San Nicola di Bari ("Saint Nicholas of Bari") is a Roman Catholic parish church located in Randazzo in the region of Sicily, Italy.

==History and description==
A church at the site was initially built in the 13th century. The peculiar polygonal apse with a medieval cornice was built in a Norman-Swabian style. This church was originally dedicated to the Holy Saviour (Santissimo Salvatore). With the importations of Lombards to this neighborhood during the rule of Sicily under the Normans, the church's patron changed. However, the church underwent a major refurbishment during 1591 to 1605, with construction of nave pillars.

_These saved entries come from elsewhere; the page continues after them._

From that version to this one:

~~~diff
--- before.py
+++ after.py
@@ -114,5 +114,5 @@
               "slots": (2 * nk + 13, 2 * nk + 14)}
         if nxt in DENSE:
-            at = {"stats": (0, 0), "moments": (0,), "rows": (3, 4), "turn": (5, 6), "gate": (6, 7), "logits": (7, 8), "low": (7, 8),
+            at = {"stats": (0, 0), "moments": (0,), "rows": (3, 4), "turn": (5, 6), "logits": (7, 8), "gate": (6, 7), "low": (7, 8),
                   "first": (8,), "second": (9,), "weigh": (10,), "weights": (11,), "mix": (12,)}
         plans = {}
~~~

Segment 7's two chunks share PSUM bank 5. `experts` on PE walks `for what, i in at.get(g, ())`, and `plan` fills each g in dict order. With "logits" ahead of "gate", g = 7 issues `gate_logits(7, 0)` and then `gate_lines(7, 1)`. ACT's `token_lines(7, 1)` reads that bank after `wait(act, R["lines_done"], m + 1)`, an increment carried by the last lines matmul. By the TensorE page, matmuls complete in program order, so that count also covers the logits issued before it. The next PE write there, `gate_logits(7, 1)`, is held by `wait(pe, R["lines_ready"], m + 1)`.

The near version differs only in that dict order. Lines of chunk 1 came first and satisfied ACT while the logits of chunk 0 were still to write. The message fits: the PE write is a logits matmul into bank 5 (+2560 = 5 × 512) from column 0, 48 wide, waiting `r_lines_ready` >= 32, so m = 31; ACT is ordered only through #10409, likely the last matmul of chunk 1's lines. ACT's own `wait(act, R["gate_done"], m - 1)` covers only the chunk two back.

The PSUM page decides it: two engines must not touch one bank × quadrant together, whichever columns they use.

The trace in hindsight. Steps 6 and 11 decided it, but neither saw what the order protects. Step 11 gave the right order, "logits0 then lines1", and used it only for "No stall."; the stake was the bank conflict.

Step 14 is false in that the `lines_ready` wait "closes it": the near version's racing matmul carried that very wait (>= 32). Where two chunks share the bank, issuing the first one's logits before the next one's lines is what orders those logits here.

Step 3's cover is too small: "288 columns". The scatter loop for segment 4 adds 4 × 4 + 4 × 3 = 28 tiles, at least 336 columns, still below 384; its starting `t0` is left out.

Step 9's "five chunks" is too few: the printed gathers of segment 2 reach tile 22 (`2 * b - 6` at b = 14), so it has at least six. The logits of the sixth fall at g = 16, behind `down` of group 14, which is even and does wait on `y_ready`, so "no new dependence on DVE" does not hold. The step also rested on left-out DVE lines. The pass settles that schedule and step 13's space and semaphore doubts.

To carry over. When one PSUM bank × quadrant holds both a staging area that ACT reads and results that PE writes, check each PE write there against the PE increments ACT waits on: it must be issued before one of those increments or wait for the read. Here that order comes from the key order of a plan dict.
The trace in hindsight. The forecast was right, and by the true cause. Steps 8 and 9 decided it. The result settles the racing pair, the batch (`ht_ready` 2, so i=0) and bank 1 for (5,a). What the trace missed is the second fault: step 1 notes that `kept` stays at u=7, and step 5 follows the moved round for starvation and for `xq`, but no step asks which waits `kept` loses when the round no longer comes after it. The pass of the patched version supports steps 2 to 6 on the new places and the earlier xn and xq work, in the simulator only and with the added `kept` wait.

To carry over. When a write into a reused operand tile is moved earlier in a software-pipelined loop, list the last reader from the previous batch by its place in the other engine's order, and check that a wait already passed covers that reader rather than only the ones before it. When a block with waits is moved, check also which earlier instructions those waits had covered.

Under the Aragonese rule of the Kingdom of Sicily, the church served as site for the reunion of the General Parliament of Sicily. The original bell-tower collapsed during the 1693 Sicily earthquake. In 1746, after another reconstruction, the church was reconsecrated. In 1751 it became a collegiate church. Bombardment during 1943 caused damage to the church, including collapse.

The architect of the 16th-century facade was Andrea Calamech. The elements are clearly defined using dark lava stone. The campanile, still incomplete, was built in 1783.

Among the works housed inside the church is a marble painted sculpture of San Nicola di Bari (1523) by Antonello Gagini. There is a painted crucifix on wood from the 16th century, the Renaissance triptych Virgin between Saints Lucy and Agatha, the 15th-century altarpiece Madonna and Child with St James, Christ bearing the Cross by Onofnio Gabriele, and Trinity (1651) by Giuseppe Tomasi.

The mutilated statue in front of the church is called the statue of old Randazzo (Rannazzu Vecchiu). Putatively the statue depicts a surrounded by the symbols of the ancient city's three communities: Latins (eagle), Greeks (lion), and Lombards (snake).